16 Nisan 2016 yazsın yazının sonunda, şekil dursun diye öyle yaptım. Üf! Tamam, unuttum. Birkaç gün öncesinde Ankara'dan okuru canım Ece ve Roz ile konuşmuştuk ama sonra aklımdan çıkmış işte. Şimdi 19 numaralı otobüste ayakta yazıyorum. Amcanın biri "ayakta zor duruyor mini eteği ve topuklusuyla yine de telefon elinden düşmüyor" dercesine bana bakıyor. Bıkkın bir yüz ifadesiyle... Dudakları yukarı doğru büzüşük...
Neyse konu o değil. İndim zaten. Şimdi de yürürken telefona bakıyorum diye bakıyorlar. Ay!
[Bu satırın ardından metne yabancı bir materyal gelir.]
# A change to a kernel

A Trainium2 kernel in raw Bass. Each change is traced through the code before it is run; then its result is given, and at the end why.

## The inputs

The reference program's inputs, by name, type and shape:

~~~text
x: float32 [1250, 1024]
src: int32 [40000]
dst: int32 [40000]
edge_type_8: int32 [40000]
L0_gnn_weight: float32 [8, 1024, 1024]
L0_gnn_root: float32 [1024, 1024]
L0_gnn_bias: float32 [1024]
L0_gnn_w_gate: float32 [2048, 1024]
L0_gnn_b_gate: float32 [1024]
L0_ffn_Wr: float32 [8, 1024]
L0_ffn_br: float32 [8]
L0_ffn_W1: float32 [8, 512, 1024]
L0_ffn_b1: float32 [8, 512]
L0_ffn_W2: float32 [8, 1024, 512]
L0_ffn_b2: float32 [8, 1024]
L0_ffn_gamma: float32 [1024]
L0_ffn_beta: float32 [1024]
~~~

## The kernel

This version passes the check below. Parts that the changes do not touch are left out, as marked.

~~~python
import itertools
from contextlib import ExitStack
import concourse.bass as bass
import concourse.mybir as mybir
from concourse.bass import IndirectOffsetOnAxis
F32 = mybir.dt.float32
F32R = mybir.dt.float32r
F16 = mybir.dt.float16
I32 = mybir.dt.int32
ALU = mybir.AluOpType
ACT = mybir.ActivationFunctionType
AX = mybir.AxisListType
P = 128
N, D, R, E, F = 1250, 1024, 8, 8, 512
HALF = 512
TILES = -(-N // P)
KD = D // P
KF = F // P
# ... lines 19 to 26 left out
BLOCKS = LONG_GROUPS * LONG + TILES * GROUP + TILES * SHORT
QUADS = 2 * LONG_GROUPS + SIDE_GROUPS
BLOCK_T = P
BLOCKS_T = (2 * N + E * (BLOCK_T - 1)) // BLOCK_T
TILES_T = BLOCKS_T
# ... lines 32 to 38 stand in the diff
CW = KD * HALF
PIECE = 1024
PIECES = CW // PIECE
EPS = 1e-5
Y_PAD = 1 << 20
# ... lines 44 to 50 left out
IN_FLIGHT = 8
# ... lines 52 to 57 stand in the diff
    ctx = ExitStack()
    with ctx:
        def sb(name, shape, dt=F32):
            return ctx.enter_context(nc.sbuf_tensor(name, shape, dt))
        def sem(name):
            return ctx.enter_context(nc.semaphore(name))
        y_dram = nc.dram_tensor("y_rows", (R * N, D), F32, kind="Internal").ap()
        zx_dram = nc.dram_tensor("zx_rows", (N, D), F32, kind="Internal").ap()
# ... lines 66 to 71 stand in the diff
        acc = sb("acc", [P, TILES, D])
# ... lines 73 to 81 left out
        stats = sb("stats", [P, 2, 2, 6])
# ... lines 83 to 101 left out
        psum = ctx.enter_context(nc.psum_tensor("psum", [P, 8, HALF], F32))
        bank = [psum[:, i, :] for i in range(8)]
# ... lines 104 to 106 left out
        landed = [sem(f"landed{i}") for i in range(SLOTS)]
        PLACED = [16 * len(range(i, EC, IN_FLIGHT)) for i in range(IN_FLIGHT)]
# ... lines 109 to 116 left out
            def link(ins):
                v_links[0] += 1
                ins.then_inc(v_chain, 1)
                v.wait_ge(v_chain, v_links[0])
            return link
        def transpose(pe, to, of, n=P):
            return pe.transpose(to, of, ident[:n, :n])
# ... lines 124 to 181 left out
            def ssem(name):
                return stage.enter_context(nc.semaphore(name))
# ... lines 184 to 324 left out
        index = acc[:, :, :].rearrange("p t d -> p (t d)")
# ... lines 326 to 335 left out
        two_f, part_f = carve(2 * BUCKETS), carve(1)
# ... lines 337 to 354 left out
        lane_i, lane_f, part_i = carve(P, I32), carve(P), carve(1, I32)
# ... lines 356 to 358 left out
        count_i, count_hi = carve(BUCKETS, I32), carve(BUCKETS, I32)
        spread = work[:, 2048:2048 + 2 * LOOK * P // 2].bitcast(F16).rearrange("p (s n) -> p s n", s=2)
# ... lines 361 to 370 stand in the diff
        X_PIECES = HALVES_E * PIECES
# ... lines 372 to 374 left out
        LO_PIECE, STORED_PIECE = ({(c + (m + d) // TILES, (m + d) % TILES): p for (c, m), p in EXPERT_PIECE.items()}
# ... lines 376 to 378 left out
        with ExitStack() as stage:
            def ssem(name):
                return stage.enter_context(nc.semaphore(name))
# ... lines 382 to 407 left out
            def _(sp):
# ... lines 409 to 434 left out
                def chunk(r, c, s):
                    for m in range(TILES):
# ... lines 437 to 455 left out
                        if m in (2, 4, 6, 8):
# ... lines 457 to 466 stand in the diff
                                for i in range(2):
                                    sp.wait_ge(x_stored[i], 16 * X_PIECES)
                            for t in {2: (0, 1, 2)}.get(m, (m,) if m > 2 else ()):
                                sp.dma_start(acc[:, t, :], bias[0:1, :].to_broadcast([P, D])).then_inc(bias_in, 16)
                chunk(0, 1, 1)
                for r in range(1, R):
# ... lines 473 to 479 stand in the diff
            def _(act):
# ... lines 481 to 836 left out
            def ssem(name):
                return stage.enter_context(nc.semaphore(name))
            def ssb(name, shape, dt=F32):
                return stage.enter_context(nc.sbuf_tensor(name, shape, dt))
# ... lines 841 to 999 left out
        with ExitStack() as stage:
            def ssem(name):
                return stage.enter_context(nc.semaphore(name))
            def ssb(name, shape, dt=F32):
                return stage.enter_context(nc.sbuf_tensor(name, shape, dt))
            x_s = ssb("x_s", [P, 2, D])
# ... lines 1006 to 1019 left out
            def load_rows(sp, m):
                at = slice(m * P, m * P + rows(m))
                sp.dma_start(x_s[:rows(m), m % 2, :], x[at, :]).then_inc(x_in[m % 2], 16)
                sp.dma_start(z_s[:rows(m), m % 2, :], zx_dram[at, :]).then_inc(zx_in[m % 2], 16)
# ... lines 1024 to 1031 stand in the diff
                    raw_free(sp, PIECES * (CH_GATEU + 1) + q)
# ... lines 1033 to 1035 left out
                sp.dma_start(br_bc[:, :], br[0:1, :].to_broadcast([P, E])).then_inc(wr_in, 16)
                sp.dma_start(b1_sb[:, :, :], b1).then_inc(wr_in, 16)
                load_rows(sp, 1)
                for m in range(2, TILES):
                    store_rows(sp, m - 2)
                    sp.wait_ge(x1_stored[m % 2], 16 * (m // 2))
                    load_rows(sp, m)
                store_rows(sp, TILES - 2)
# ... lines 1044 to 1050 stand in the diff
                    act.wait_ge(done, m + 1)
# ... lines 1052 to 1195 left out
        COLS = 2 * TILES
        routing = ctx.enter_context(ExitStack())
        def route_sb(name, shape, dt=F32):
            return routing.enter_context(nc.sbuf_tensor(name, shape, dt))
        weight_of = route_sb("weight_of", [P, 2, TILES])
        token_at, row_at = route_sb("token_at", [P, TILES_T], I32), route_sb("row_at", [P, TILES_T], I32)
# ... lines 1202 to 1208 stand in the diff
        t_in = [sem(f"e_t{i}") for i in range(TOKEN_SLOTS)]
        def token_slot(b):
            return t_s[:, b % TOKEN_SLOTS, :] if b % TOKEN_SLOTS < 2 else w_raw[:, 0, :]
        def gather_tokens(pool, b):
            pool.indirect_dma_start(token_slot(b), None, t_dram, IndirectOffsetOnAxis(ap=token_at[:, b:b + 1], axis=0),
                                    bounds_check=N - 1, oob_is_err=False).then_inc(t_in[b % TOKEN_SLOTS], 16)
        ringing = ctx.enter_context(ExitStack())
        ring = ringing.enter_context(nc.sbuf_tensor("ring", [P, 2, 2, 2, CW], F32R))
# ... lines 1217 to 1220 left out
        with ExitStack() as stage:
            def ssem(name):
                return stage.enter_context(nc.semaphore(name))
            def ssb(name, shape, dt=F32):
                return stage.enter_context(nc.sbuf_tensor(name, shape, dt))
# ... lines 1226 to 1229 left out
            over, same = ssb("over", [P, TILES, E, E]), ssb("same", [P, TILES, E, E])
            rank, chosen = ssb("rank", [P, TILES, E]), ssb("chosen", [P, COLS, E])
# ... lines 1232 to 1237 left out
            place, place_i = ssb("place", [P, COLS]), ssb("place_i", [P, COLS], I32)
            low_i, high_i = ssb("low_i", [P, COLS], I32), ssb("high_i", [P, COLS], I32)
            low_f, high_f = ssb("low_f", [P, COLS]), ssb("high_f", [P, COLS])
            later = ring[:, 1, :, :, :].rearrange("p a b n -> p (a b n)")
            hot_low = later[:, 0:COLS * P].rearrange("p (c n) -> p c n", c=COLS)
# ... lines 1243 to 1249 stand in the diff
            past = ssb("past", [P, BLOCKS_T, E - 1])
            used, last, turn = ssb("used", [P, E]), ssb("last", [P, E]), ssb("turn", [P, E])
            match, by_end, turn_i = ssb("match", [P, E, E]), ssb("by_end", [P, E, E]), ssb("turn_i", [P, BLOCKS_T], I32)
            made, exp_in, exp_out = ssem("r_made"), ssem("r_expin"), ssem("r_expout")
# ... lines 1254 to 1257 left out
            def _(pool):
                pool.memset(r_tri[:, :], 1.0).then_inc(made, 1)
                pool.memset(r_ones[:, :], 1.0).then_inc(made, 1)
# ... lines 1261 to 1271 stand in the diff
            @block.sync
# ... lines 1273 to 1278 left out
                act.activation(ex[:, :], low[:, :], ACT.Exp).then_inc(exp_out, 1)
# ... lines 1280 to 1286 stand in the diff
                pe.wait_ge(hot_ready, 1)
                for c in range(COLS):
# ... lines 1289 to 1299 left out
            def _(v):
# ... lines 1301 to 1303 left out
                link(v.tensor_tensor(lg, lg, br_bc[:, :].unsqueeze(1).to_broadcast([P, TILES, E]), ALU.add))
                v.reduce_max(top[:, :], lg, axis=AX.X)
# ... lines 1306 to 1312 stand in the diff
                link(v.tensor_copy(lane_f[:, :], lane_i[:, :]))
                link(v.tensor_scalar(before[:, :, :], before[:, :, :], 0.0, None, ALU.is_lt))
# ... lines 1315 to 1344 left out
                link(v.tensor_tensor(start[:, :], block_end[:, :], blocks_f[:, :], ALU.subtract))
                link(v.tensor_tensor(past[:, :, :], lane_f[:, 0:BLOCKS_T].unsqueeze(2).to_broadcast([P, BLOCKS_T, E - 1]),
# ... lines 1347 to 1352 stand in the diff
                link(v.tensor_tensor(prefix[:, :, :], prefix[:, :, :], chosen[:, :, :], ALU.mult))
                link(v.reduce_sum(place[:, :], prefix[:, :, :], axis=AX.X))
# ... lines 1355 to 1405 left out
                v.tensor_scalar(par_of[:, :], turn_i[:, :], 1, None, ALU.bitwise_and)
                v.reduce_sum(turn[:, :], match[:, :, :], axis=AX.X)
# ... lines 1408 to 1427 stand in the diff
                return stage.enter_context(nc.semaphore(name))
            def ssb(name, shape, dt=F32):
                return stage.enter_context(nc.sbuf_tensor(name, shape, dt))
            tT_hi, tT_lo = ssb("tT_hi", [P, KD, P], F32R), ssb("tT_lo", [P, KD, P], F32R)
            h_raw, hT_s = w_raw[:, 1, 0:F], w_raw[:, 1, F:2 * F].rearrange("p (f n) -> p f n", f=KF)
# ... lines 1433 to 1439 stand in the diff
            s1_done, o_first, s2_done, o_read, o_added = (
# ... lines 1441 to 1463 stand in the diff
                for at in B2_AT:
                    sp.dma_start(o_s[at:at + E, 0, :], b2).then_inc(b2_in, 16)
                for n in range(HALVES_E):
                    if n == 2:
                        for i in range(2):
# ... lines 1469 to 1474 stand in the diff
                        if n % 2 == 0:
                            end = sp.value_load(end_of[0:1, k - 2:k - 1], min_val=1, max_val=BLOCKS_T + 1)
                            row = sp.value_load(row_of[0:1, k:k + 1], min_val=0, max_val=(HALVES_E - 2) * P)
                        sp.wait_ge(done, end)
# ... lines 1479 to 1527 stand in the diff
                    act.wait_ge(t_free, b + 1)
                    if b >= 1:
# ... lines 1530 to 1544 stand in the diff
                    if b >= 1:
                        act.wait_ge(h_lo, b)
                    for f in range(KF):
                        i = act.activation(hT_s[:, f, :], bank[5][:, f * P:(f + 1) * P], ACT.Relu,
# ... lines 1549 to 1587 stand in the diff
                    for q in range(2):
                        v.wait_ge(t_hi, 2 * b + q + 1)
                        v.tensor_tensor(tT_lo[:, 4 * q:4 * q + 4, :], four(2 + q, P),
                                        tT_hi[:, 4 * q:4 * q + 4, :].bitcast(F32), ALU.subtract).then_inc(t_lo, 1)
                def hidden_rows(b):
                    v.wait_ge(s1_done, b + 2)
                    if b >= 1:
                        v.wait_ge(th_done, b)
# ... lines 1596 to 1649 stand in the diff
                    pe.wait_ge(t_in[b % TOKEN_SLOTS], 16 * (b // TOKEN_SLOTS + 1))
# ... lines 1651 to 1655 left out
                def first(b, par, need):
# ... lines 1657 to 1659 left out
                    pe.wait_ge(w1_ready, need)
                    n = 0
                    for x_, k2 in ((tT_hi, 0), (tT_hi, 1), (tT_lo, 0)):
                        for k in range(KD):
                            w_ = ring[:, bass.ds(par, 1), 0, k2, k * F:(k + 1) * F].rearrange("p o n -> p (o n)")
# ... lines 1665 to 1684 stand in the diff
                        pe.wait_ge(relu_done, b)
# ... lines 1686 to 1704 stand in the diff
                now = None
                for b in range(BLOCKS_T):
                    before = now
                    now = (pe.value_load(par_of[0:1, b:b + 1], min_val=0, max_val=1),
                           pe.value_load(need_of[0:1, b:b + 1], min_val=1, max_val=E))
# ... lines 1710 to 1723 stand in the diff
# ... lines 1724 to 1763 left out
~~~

Düşüyorum..
Ben de onlardan oldum ama sebepsiz değil. Hayatımın dönüm noktası diyebilirim 2011 için. Var0lmayanlar'ı okuduğum için... Şu an kulaklıktan The Long Song, 'wake up' diye kulağıma doluyor.
Onun gibi şarkılara gönderme yapmadan duramıyorum. Zaten Doctor Who dizisini de ilk ondan duymuştum. Yazdıklarıyla düşünme biçimimi değiştirdiği (ya da daha da yön verdiği gibi diyelim) gibi bir diğer etkene de o sebep olmuştu. 2011... En sevdiğim yıldı. Var olduğunu bildiğim için mutluluk duyduğum ama aynı zamanda herkese bir hikaye gibi anlattığım adam.. Doğu Yücel. 15 Nisan doğum günüydü. Bu yüzden telefon bağımlısı gibi görünüyorum. İyi ki varsın.
O benim TARDIS'i olmayan Doctor'um.
Onun gemisi hayalgücü...
Hayalperestler yol arkadaşları...
Ve ...
"We don't walk away"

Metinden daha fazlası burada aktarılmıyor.